Well after the Vikings had returned from their NFC wild-card victory over the Saints on Sunday, Mike Zimmer said he actually took a minute to stop, recall who else was still in the conference's playoff field — and realized that many of those teams look similar to what the Vikings are doing on offense.
"I was actually up in the defensive room, and I was sitting there trying to remember who is left," the Vikings coach said Monday. "There are a lot of running teams that are in there, so yeah, I think it's different from what a lot of teams are doing. I think it can be effective."
The Vikings' grand plan to revamp their offense in 2019, after a lost 2018 season in which they fired offensive coordinator John DeFilippo with three games to go, revolved around bringing back a fairly traditional strain of the West Coast offense that new assistant head coach Gary Kubiak had used to win as an offensive coordinator under Mike Shanahan in Denver and as a head coach in Houston.
Now, if they want to reach the Super Bowl, they will have to do so by stopping teams with philosophies similar to their own.
Shanahan's influence runs strong through three of the four teams still playing in the NFC, where Kubiak helped shape the Vikings attack that his son, Kyle, will try to stop in the NFC divisional playoffs on Saturday. Kubiak employed both Kyle Shanahan and Packers coach Matt LaFleur in Houston, and Cousins worked with both Shanahans, LaFleur and Rams coach Sean McVay while he was in Washington. The Seahawks — the NFC's other remaining team — also base their offense around West Coast principles with coordinator Brian Schottenheimer.
The schemes have followed different strains — the Vikings' approach hews closer to the one the 49ers used in the 1980s and the Broncos in the 1990s, while Kyle Shanahan's current scheme evolved from his time with Robert Griffin III in Washington and Matt Ryan in Atlanta and features lots of pre-snap motion and creative uses for his skill players — but there are some notable similarities between the Vikings and their opponent this weekend.
Flush with fullbacks
The 49ers and Vikings, according to Sharp Football Stats, are two of only four teams in the NFL who have three receivers on the field less than 60% of the time; another (Baltimore) is the top seed in the AFC playoffs. Their fullbacks — Kyle Juszczyk of the 49ers and C.J. Ham — are on the field more than any others in the league.

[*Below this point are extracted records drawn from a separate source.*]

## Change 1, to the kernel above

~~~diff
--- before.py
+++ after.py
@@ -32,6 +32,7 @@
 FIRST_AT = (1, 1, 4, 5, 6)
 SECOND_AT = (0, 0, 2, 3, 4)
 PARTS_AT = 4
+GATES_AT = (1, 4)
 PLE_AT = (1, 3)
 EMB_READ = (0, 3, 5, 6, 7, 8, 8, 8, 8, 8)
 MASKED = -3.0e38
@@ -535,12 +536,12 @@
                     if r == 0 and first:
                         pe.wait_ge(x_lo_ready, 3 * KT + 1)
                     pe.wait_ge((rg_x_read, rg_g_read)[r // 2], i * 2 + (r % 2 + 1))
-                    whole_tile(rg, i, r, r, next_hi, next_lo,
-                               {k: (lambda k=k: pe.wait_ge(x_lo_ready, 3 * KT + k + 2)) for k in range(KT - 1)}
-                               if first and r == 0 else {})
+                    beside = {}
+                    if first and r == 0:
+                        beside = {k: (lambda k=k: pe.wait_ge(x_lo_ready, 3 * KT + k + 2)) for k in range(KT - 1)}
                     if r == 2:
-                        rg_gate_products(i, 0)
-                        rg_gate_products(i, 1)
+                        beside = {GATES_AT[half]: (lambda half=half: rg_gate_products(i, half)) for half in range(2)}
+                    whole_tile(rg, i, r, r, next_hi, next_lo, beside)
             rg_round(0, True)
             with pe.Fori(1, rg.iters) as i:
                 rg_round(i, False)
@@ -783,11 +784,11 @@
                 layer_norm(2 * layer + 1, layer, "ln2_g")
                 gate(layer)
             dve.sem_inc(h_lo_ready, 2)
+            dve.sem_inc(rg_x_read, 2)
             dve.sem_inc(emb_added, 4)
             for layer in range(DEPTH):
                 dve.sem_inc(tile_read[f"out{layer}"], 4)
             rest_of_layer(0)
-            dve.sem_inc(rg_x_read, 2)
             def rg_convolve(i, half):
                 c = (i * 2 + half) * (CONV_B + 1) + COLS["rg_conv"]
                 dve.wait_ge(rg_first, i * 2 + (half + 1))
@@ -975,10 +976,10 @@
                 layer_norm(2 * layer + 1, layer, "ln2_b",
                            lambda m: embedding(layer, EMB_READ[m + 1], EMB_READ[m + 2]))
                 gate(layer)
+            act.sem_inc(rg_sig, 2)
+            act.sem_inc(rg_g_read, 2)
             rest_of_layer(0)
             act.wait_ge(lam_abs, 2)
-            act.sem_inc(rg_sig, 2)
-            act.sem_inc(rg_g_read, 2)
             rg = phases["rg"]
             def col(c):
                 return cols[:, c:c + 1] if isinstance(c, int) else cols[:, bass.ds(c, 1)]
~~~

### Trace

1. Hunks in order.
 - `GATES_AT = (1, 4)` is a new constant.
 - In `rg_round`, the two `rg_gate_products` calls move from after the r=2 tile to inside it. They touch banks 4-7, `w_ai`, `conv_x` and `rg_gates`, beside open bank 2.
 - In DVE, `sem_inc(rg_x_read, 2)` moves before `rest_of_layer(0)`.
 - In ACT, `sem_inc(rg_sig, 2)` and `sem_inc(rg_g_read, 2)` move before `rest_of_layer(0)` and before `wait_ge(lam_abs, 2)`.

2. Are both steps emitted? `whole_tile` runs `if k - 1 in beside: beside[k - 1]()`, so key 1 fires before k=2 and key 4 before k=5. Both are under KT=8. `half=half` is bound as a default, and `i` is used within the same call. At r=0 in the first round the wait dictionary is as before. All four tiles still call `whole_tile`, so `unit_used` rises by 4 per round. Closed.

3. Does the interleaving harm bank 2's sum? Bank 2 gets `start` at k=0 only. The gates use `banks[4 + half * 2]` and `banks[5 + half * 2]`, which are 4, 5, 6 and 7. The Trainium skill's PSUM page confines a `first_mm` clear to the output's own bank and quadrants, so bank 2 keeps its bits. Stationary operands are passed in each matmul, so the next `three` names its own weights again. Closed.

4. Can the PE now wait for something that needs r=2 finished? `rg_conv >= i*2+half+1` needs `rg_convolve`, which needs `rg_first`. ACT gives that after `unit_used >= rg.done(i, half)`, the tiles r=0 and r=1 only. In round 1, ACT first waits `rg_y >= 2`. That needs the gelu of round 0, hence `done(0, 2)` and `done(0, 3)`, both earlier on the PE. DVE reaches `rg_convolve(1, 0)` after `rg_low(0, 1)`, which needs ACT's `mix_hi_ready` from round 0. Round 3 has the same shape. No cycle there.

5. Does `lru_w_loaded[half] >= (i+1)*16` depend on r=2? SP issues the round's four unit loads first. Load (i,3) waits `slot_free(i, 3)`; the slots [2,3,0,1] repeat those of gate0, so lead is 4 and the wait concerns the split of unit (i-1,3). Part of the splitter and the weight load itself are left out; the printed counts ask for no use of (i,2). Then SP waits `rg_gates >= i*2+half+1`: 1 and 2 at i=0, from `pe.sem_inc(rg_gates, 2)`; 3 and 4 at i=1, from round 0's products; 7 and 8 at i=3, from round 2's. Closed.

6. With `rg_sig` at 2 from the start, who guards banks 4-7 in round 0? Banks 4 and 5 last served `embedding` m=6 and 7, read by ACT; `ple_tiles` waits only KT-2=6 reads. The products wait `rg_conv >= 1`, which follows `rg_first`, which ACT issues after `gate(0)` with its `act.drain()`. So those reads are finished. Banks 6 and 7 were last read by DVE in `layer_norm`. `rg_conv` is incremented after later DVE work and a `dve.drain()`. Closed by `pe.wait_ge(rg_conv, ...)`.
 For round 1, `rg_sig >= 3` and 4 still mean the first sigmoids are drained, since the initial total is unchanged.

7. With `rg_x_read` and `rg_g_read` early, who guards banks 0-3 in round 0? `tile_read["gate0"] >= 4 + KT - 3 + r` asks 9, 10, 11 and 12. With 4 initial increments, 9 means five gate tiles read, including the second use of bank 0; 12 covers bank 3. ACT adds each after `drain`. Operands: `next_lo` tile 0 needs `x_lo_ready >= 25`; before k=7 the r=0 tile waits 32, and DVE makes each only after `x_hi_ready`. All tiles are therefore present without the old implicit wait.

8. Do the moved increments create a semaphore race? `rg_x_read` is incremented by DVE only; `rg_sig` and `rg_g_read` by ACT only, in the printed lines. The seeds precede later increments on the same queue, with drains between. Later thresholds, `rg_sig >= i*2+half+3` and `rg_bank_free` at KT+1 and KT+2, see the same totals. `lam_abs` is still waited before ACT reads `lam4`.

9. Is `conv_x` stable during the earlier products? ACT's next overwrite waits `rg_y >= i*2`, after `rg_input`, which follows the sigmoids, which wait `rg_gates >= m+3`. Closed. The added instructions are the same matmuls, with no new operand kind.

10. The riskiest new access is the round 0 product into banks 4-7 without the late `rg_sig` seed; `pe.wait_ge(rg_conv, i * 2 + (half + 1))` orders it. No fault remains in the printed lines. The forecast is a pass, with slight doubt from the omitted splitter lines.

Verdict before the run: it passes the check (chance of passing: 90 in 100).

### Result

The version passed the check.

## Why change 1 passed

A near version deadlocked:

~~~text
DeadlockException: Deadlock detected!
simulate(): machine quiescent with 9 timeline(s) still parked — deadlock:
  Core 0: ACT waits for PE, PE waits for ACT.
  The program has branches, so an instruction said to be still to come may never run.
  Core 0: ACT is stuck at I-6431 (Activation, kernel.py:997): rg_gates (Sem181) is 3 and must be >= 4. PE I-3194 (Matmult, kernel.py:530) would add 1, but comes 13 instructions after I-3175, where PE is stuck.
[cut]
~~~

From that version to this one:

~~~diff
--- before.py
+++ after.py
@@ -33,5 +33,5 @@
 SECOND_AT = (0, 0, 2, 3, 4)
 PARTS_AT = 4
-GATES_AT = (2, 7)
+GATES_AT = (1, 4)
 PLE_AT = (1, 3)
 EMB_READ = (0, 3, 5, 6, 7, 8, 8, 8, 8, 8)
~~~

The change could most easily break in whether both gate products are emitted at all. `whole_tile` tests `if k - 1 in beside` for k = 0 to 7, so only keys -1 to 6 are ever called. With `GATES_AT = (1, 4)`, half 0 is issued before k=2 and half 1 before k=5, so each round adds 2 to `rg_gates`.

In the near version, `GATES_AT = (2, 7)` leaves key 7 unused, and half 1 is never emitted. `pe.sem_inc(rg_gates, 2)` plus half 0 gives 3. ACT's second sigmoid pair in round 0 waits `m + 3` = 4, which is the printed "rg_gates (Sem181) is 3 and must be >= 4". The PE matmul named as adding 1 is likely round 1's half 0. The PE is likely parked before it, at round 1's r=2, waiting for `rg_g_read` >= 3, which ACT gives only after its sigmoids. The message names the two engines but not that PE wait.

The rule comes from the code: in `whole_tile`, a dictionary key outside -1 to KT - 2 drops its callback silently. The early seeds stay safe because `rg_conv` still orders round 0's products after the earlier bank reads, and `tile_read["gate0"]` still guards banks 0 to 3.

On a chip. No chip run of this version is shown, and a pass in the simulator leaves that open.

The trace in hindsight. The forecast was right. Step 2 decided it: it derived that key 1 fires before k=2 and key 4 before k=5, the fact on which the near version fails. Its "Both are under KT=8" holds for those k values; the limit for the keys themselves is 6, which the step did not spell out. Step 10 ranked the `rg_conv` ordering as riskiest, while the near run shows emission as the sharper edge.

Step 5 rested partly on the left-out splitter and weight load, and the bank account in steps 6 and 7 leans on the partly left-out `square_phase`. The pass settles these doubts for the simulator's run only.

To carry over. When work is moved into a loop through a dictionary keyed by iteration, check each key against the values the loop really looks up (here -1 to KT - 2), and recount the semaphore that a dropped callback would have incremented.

"The one thing about when you have two backs in the game, for instance, like C.J. or these guys — [the 49ers] have the same basic thing," Zimmer said. "They put the fullback out wide and now they open up the formation and they try to get a matchup with a corner or a linebacker. Really, might be in two backs or backs in protections, now it's one back and it's zone read, could be whatever, so there's a lot of variables to it where you can move players and different positions. It all kind of started way back with Bill Walsh in San Francisco and Mike Shanahan and now Kyle [Shanahan] and Gary [Kubiak] and these guys."